Depuis 1995, les commémorations de la Rafle du Vel d'hiv ont été l'occasion pour l'Etat de reconnaître et d'assumer ses crimes commis entre 1940 et 1944.

L'Etat a en effet, mis le temps avant de reconnaître sa participation dans l'extermination des Juifs. Du gendarme dissimulé dans l'ombre dans le film Nuit et Brouillard (1956) au discours de Jacques Chirac, il aura fallu attendre presque quarante ans (1995).

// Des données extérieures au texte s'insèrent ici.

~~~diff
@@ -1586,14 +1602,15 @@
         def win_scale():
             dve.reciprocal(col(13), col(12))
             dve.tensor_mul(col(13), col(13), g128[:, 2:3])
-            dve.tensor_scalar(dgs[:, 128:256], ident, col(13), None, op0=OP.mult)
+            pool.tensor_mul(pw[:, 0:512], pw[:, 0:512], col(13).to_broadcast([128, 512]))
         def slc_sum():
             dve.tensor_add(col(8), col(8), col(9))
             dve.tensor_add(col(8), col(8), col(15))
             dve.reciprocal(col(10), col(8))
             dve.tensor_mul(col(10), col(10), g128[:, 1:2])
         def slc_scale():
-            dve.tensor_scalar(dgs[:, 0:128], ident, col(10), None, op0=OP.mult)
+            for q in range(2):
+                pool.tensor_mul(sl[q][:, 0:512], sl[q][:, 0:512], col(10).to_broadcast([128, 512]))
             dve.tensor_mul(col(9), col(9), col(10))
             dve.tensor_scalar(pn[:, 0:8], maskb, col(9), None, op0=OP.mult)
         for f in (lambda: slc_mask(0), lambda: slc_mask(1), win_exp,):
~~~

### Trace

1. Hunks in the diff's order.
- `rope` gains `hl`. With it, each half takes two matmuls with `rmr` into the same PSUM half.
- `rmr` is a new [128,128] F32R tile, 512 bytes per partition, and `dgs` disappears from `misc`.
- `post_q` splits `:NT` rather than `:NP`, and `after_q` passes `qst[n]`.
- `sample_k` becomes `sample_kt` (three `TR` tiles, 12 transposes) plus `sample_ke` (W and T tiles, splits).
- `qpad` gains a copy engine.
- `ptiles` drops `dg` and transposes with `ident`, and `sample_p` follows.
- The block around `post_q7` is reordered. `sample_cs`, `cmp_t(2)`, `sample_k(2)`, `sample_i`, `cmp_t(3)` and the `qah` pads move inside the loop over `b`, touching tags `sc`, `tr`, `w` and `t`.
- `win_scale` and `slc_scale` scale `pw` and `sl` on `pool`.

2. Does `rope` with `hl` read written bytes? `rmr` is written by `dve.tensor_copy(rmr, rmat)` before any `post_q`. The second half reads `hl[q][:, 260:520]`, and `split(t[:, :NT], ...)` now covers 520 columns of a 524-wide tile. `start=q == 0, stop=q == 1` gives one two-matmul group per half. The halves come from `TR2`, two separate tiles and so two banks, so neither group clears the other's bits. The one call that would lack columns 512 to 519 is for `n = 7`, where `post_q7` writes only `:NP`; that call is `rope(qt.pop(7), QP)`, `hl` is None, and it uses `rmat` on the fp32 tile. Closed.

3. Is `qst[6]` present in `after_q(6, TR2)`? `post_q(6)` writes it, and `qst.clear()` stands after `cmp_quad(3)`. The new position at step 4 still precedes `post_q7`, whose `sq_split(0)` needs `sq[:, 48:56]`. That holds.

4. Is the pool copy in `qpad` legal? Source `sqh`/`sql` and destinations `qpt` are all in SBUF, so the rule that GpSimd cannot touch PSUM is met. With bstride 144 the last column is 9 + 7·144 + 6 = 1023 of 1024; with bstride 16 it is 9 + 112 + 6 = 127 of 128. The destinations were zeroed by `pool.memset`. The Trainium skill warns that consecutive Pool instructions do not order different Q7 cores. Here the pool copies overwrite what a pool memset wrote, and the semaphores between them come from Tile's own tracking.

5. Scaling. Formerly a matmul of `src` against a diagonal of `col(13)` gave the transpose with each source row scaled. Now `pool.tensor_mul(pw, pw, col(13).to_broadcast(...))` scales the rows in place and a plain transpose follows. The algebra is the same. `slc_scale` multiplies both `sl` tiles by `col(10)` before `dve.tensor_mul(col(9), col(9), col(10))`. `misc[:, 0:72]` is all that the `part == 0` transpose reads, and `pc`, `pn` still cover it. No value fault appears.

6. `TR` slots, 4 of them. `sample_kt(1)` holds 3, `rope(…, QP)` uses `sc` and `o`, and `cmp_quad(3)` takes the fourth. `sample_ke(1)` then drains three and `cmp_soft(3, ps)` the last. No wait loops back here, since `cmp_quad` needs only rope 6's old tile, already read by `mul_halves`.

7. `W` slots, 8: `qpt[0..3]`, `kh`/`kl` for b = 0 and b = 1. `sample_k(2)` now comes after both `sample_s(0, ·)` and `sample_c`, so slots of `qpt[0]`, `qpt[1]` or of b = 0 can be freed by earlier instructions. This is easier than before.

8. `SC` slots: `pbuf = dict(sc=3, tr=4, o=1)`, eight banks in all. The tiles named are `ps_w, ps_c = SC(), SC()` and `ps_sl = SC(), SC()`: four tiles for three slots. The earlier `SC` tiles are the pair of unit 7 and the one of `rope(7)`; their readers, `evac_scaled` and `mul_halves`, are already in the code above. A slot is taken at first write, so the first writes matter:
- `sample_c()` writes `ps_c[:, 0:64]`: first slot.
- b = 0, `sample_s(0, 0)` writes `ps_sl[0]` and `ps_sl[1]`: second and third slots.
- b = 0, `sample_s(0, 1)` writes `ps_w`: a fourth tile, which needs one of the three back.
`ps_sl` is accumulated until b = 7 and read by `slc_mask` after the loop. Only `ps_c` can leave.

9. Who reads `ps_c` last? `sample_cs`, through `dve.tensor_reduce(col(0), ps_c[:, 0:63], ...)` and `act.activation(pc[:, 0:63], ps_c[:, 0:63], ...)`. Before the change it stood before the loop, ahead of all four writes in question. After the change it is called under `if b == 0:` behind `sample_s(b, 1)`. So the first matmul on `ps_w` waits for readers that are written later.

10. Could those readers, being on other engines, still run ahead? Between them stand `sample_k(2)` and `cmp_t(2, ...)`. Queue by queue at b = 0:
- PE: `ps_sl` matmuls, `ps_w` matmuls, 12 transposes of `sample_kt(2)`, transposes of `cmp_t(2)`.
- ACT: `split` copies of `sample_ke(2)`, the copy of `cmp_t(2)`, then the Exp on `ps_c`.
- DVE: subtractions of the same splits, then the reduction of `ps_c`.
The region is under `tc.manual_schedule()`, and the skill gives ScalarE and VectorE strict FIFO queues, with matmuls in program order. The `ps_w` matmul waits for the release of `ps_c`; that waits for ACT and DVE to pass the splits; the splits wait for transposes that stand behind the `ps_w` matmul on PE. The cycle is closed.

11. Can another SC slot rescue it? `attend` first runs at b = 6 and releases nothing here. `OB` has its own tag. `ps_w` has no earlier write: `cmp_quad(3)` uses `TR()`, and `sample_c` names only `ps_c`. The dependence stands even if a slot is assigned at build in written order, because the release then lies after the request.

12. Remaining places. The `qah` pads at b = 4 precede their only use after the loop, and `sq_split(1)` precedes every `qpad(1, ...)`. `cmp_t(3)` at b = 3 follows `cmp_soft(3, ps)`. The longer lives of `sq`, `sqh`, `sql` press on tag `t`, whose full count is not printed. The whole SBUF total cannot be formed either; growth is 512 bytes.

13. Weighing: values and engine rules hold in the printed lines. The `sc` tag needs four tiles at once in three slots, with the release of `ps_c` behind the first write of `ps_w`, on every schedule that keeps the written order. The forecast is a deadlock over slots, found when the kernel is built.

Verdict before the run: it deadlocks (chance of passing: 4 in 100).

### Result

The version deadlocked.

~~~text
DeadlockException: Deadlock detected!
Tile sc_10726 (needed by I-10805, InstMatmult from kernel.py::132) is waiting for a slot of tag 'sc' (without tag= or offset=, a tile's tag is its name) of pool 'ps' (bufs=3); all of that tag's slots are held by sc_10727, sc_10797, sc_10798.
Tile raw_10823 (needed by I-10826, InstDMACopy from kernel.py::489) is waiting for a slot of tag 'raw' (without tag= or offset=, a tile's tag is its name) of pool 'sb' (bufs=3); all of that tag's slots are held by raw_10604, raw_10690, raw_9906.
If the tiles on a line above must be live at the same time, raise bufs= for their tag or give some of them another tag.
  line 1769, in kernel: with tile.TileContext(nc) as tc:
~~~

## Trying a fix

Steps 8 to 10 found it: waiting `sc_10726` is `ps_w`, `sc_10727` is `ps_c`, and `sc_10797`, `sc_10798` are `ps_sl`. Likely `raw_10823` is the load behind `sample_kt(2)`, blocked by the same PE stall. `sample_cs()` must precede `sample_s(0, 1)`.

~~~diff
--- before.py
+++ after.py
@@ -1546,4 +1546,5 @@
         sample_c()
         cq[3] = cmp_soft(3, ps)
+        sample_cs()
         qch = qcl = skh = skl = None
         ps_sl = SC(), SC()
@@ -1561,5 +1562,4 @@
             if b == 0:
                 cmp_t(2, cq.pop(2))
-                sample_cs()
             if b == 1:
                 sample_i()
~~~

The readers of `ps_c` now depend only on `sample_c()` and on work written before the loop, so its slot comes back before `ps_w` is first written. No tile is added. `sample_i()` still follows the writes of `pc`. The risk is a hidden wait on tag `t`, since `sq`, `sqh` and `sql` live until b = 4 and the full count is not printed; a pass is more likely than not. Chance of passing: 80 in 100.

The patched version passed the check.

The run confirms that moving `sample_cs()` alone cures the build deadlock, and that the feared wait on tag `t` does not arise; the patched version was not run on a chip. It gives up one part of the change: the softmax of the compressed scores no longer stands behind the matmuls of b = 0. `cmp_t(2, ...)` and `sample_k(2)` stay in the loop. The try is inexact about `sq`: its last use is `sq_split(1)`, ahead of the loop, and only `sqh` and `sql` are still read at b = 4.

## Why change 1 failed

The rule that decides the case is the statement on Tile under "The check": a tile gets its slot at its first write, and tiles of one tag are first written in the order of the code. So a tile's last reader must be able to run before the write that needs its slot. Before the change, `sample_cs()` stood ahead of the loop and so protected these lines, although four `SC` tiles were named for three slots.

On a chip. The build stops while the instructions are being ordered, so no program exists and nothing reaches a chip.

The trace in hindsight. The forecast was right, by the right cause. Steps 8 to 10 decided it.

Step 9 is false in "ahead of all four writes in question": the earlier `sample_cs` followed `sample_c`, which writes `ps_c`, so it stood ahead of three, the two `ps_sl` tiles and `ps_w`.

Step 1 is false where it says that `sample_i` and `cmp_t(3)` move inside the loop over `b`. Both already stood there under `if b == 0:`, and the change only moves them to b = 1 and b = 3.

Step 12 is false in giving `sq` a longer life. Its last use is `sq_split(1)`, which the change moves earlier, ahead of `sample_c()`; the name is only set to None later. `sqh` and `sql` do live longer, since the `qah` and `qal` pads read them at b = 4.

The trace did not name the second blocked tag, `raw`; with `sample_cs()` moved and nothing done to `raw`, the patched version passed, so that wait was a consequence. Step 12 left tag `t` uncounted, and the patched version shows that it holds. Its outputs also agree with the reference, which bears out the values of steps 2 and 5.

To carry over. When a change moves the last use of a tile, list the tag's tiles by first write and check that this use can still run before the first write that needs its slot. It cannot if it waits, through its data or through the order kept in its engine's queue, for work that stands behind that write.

En juillet 1995, le président Chirac prononce lors de la commémoration de la Rafle du Vel d'hiv, un discours sans ambiguïté sur la participation de l'Etat dans l'extermination des Juifs français. (voir vidéo de l'INA)

En 1997, c'est le procès de Papon (ancien préfet de la Gironde) qui est l'occasion de préciser la participation des hauts-fonctionnaires de l'Etat dans ce crime.

En 2012, François Hollande poursuit le travail mémoriel de l'Etat dans l'épisode criminel de la Rafle du Vel d'hiv. Dans son discours, il précise :

"Pas un soldat allemand, pas un seul, ne fut mobilisé pour l'ensemble de cette opération."

"La vérité, c'est que le crime fut commis en France, par la France."

"la France, ce jour-là, accomplissait l'irréparable",

Depuis le succès du film de Roselyne Bosch, La Rafle en 2010, le grand public connaît d'avantage encore ce triste épisode de l'histoire de France. Le cinéma a d'ailleurs, dans cette histoire de la mémoire de la 2nde GM joué un rôle pédagogique central : de grands films de genres très différents ont marqué les esprits : le Chagrin et de la Pitié (1971), Shoah (1985) ou la liste de Schindler (1994).